- John Long Mountains Location within Montana

Highest point
- Elevation: 7,923 ft (2,415 m)
- Coordinates: 46°26′16″N 113°26′52″W﻿ / ﻿46.43778°N 113.44778°W

Geography
- Country: United States
- State: Montana

= John Long Mountains =

Mountain range in Montana, United States

The John Long Mountains, el. 7923 ft, is a small mountain range northwest of Philipsburg, Montana in Granite County, Montana. The Beaverhead-Deerlodge National Forest and Lolo National Forest manage these mountains. A sizable roadless area of about 65,000 acres existed, as of 1990, in the John Long Mountains, centered on Silver King Mountain in the southern part of the range. It is unknown whether and to what extent this area's size has been reduced by logging. Lightly used trails traverse whitebark pine forests on the higher ridges, and forests of lodgepole pine, Douglas-fir, and heavy downfall on the eastern slopes. The western slopes have groves of douglas-fir amidst extensive grassy parks. Silver King Mountain is 7,581'.

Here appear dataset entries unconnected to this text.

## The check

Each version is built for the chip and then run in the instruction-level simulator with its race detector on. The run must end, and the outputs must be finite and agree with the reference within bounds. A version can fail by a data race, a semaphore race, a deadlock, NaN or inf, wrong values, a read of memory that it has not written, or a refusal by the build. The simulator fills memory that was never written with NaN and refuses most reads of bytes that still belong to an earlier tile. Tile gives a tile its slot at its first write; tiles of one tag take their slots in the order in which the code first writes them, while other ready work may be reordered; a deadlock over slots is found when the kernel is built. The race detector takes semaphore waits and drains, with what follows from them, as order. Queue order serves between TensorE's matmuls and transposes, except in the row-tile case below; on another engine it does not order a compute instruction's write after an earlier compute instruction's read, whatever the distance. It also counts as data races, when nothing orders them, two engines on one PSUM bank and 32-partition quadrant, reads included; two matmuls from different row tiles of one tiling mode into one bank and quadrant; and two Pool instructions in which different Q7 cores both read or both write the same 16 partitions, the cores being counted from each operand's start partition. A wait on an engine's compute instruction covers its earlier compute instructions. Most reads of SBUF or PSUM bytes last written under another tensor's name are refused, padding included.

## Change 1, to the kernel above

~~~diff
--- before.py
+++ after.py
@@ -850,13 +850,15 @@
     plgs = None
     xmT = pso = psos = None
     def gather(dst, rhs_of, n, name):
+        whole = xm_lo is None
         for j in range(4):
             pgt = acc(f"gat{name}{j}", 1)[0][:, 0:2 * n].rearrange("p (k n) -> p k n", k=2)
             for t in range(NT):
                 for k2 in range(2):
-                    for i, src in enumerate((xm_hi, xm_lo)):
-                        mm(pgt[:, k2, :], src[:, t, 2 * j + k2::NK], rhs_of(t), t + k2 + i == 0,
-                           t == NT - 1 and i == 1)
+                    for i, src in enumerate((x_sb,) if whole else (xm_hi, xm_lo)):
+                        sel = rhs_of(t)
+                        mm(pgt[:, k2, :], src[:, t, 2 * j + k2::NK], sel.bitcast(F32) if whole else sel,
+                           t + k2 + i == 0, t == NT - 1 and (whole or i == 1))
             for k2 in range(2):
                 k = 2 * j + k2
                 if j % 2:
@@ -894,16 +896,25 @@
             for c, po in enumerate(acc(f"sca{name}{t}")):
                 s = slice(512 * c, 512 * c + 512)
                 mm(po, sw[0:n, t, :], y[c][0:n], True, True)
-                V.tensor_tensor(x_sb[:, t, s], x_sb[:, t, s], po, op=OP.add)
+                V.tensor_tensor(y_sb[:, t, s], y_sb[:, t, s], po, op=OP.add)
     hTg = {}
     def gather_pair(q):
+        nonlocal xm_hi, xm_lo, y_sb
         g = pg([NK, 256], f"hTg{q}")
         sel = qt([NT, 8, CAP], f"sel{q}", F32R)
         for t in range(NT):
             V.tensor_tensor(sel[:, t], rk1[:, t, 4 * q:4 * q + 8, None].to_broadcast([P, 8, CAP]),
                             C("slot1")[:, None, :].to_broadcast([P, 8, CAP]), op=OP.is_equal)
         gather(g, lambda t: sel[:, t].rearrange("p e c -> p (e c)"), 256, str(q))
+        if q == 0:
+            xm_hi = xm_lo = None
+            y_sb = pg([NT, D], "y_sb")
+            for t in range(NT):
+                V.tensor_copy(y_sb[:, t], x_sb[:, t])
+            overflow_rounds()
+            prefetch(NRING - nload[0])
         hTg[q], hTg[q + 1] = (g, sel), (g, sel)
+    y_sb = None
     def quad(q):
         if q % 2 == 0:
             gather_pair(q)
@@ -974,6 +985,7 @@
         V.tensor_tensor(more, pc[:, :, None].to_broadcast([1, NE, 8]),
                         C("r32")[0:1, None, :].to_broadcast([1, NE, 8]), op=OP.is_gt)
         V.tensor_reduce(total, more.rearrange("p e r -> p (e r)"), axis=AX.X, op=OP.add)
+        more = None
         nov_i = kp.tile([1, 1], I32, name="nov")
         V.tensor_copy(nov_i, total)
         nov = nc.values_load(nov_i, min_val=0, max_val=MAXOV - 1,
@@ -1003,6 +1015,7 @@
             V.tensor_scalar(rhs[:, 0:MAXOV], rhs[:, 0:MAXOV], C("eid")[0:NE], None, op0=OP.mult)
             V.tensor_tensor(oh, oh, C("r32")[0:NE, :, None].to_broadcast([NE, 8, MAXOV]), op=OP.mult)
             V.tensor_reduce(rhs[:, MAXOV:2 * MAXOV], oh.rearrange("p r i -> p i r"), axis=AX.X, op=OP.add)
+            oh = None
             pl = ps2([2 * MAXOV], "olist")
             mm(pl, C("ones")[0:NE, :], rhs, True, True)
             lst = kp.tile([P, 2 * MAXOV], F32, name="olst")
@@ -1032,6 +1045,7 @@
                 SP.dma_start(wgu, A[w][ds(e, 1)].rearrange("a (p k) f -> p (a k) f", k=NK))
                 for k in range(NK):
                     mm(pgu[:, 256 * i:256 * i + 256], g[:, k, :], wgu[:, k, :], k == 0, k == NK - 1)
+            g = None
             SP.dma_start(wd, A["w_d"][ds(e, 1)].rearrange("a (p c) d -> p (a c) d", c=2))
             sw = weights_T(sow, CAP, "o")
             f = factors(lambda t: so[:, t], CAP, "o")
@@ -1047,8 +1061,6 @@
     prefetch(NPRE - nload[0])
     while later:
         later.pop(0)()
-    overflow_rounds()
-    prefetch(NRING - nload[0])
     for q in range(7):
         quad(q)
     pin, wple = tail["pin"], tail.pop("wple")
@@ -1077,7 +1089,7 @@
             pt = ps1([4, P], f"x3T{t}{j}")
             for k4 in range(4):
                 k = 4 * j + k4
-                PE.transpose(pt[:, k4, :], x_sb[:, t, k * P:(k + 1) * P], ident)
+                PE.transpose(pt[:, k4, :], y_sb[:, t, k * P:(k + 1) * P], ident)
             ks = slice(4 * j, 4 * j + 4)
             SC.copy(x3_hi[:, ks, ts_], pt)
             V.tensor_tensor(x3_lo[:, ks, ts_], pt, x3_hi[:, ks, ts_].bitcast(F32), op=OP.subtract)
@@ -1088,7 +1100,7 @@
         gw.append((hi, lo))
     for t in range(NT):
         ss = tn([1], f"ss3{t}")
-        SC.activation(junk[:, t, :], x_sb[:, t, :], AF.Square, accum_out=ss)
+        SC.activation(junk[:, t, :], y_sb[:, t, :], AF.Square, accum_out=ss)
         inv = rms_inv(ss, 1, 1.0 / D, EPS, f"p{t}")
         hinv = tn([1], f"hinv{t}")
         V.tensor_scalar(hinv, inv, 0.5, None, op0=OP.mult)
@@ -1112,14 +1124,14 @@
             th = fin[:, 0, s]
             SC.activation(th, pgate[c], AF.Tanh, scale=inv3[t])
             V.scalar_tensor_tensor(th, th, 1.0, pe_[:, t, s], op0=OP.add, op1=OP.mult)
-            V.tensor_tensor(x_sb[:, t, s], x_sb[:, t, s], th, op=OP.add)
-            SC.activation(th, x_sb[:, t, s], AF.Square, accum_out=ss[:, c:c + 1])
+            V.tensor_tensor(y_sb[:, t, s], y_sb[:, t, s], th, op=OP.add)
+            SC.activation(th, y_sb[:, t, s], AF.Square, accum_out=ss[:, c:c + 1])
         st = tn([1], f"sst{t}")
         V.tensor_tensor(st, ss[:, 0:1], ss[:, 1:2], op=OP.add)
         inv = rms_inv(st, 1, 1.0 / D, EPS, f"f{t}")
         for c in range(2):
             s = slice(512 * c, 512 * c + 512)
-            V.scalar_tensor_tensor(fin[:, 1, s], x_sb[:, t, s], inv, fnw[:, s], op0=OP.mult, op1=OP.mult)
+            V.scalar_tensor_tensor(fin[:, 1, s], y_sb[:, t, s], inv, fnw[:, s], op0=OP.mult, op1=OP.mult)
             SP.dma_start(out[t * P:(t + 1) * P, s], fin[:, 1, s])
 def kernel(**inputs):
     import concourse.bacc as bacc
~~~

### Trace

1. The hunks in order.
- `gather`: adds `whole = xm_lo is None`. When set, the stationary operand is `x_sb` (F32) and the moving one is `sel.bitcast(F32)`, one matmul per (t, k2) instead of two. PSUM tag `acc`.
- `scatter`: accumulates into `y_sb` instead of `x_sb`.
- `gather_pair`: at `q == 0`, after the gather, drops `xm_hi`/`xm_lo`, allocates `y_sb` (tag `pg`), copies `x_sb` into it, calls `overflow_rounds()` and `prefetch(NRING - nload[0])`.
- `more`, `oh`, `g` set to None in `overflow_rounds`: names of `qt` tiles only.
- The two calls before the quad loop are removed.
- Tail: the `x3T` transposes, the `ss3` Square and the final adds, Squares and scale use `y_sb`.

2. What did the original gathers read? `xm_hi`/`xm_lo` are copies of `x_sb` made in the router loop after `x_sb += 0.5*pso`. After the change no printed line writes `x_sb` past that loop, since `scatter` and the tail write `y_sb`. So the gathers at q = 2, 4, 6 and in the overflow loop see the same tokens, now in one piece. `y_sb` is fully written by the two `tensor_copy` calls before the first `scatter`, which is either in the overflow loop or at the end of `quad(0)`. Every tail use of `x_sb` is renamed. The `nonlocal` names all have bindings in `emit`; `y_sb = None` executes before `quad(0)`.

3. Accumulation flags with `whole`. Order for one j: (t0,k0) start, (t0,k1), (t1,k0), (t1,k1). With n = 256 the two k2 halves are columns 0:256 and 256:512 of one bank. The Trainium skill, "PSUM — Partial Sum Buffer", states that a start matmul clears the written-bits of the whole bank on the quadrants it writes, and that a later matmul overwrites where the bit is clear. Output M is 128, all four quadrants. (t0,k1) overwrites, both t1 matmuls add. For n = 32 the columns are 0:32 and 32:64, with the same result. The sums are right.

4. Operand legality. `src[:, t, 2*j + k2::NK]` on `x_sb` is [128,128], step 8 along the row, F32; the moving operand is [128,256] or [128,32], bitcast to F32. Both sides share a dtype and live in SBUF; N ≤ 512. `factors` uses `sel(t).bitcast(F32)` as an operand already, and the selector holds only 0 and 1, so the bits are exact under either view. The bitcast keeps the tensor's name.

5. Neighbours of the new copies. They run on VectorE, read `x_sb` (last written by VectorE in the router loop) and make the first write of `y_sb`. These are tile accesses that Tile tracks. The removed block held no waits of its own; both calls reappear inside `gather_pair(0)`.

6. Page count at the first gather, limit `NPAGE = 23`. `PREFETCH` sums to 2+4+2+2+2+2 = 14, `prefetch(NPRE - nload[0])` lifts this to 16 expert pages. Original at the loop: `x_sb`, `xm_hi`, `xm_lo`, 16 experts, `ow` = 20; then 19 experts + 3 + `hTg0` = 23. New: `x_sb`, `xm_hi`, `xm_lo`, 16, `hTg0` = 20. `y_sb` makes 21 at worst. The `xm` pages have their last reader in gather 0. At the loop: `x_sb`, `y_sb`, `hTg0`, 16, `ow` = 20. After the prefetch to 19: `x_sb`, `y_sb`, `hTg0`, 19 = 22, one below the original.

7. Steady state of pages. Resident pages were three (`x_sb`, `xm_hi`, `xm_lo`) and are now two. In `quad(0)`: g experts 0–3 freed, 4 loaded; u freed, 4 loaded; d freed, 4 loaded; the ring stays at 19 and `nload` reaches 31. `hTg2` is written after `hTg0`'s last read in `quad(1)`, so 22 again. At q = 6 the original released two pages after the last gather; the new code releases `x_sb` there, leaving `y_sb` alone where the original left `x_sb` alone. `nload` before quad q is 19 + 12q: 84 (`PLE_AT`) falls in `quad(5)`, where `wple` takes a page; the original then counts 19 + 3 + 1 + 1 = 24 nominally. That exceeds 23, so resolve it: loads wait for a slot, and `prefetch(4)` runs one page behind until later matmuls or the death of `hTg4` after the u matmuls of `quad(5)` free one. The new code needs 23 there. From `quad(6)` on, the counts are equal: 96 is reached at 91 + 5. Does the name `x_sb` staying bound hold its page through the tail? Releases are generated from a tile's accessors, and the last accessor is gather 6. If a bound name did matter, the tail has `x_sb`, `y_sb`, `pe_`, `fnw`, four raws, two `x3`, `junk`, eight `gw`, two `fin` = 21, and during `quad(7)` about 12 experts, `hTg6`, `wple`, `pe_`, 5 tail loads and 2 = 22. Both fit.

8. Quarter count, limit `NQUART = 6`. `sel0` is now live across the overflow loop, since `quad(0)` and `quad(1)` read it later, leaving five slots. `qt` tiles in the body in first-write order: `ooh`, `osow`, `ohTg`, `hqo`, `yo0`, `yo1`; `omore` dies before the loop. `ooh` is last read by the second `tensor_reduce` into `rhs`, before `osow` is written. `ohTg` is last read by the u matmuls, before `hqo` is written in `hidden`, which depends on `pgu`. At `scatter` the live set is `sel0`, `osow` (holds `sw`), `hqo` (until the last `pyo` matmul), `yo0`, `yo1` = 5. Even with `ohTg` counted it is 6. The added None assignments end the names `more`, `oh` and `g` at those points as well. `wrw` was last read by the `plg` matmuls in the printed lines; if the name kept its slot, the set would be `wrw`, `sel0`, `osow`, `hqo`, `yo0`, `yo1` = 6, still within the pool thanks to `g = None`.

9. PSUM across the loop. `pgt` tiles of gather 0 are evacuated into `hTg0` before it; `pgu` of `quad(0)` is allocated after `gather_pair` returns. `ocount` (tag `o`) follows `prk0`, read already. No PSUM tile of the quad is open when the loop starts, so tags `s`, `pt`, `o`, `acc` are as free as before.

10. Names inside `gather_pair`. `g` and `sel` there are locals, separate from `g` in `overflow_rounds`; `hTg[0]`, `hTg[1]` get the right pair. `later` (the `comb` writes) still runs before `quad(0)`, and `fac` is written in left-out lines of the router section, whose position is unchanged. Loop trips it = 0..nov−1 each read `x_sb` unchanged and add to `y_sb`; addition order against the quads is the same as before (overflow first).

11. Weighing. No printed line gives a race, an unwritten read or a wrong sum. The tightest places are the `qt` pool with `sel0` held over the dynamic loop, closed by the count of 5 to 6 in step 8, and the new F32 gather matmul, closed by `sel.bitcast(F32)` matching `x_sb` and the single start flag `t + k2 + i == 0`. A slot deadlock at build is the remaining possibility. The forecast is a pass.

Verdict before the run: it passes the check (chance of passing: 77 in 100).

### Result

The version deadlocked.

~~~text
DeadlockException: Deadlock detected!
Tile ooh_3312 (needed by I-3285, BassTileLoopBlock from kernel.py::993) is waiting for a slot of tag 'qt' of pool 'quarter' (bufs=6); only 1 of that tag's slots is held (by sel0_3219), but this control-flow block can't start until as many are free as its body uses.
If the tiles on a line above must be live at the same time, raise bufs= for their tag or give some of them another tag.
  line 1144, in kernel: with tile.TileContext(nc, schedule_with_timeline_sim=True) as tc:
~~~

The Babcock Mountain Bighorn Sheep Viewing Area, on the Rock Creek Road along the western edge of the John Longs, is an 8,000-acre area on the Lolo National Forest where bighorn sheep are commonly seen. Parking and hiking trails are provided.

There is some dispute as to whether the Quigg Peak roadless area, described in the Sapphire Mountains article, is really part of the John Long Mountains. If the Quigg Peak area is truly part of the John Long Mountains, then the highest point in the range would be Butte Cabin Ridge, el. 8,468'.